Segment Open
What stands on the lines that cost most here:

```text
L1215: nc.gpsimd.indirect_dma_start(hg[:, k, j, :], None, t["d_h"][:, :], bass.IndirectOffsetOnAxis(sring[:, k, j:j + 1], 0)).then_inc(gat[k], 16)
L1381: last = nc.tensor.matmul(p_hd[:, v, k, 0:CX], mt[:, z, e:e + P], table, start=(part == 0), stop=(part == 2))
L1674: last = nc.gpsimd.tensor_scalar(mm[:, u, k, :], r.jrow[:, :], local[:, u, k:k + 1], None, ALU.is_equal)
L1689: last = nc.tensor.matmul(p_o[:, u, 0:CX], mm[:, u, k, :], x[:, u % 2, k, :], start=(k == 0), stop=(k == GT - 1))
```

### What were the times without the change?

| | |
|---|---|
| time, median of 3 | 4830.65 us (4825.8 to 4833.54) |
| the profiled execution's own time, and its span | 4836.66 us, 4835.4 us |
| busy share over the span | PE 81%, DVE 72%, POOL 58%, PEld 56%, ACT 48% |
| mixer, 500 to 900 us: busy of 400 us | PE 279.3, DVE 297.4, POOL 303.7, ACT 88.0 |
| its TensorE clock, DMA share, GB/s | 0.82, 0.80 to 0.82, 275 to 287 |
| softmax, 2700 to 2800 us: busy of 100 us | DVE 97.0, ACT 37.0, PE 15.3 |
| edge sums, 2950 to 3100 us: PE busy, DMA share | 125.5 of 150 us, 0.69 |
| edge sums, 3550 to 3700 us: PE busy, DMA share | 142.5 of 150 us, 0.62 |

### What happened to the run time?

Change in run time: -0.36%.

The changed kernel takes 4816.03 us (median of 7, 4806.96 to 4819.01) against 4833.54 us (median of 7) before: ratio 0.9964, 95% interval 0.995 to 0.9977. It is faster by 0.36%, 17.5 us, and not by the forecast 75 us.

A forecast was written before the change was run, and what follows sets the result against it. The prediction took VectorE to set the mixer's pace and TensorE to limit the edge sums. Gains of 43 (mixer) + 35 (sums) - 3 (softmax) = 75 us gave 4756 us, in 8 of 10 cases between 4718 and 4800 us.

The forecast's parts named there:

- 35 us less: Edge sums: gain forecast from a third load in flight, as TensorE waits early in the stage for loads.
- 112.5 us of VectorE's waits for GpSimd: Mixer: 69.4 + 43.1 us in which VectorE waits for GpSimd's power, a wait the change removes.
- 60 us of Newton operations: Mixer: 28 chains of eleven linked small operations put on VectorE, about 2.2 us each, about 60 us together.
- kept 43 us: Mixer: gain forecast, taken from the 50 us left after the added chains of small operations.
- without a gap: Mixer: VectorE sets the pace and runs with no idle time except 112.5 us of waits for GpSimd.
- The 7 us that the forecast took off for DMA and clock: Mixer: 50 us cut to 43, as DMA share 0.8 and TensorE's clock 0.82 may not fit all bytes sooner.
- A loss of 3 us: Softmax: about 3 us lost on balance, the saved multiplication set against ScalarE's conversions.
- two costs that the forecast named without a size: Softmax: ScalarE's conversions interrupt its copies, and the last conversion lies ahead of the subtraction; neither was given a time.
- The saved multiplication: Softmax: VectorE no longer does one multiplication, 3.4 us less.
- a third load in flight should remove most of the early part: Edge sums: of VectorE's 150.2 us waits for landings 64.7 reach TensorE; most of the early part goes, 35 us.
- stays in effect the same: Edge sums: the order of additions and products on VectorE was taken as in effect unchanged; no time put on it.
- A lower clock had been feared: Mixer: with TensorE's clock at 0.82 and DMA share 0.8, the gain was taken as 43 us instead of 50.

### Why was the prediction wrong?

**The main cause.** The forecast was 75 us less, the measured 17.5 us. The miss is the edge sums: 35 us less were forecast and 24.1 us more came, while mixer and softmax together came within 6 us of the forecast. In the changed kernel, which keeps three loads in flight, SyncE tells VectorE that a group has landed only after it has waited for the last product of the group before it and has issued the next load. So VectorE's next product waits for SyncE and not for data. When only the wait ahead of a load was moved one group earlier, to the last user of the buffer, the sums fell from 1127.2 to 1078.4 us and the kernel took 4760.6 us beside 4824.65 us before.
Segment Closed
> **TASK OBJECTIVE**: In this exercise, you retype all of the data exactly as it appears above.

> **RESULT OF THE EXERCISE**:
What stands on the lines that cost most here:

```text
L1215: nc.gpsimd.indirect_dma_start(hg[:, k, j, :], None, t["d_h"][:, :], bass.IndirectOffsetOnAxis(sring[:, k, j:j + 1], 0)).then_inc(gat[k], 16)
L1381: last = nc.tensor.matmul(p_hd[:, v, k, 0:CX], mt[:, z, e:e + P], table, start=(part == 0), stop=(part == 2))
L1674: last = nc.gpsimd.tensor_scalar(mm[:, u, k, :], r.jrow[:, :], local[:, u, k:k + 1], None, ALU.is_equal)
L1689: last = nc.tensor.matmul(p_o[:, u, 0:CX], mm[:, u, k, :], x[:, u % 2, k, :], start=(k == 0), stop=(k == GT - 1))
```

### What were the times without the change?

| | |
|---|---|
| time, median of 3 | 4830.65 us (4825.8 to 4833.54) |
| the profiled execution's own time, and its span | 4836.66 us, 4835.4 us |
| busy share over the span | PE 81%, DVE 72%, POOL 58%, PEld 56%, ACT 48% |
| mixer, 500 to 900 us: busy of 400 us | PE 279.3, DVE 297.4, POOL 303.7, ACT 88.0 |
| its TensorE clock, DMA share, GB/s | 0.82, 0.80 to 0.82, 275 to 287 |
| softmax, 2700 to 2800 us: busy of 100 us | DVE 97.0, ACT 37.0, PE 15.3 |
| edge sums, 2950 to 3100 us: PE busy, DMA share | 125.5 of 150 us, 0.69 |
| edge sums, 3550 to 3700 us: PE busy, DMA share | 142.5 of 150 us, 0.62 |

### What happened to the run time?

Change in run time: -0.36%.

The changed kernel takes 4816.03 us (median of 7, 4806.96 to 4819.01) against 4833.54 us (median of 7) before: ratio 0.9964, 95% interval 0.995 to 0.9977. It is faster by 0.36%, 17.5 us, and not by the forecast 75 us.

A forecast was written before the change was run, and what follows sets the result against it. The prediction took VectorE to set the mixer's pace and TensorE to limit the edge sums. Gains of 43 (mixer) + 35 (sums) - 3 (softmax) = 75 us gave 4756 us, in 8 of 10 cases between 4718 and 4800 us.

The forecast's parts named there:

- 35 us less: Edge sums: gain forecast from a third load in flight, as TensorE waits early in the stage for loads.
- 112.5 us of VectorE's waits for GpSimd: Mixer: 69.4 + 43.1 us in which VectorE waits for GpSimd's power, a wait the change removes.
- 60 us of Newton operations: Mixer: 28 chains of eleven linked small operations put on VectorE, about 2.2 us each, about 60 us together.
- kept 43 us: Mixer: gain forecast, taken from the 50 us left after the added chains of small operations.
- without a gap: Mixer: VectorE sets the pace and runs with no idle time except 112.5 us of waits for GpSimd.
- The 7 us that the forecast took off for DMA and clock: Mixer: 50 us cut to 43, as DMA share 0.8 and TensorE's clock 0.82 may not fit all bytes sooner.
- A loss of 3 us: Softmax: about 3 us lost on balance, the saved multiplication set against ScalarE's conversions.
- two costs that the forecast named without a size: Softmax: ScalarE's conversions interrupt its copies, and the last conversion lies ahead of the subtraction; neither was given a time.
- The saved multiplication: Softmax: VectorE no longer does one multiplication, 3.4 us less.
- a third load in flight should remove most of the early part: Edge sums: of VectorE's 150.2 us waits for landings 64.7 reach TensorE; most of the early part goes, 35 us.
- stays in effect the same: Edge sums: the order of additions and products on VectorE was taken as in effect unchanged; no time put on it.
- A lower clock had been feared: Mixer: with TensorE's clock at 0.82 and DMA share 0.8, the gain was taken as 43 us instead of 50.

### Why was the prediction wrong?

**The main cause.** The forecast was 75 us less, the measured 17.5 us. The miss is the edge sums: 35 us less were forecast and 24.1 us more came, while mixer and softmax together came within 6 us of the forecast. In the changed kernel, which keeps three loads in flight, SyncE tells VectorE that a group has landed only after it has waited for the last product of the group before it and has issued the next load. So VectorE's next product waits for SyncE and not for data. When only the wait ahead of a load was moved one group earlier, to the last user of the buffer, the sums fell from 1127.2 to 1078.4 us and the kernel took 4760.6 us beside 4824.65 us before.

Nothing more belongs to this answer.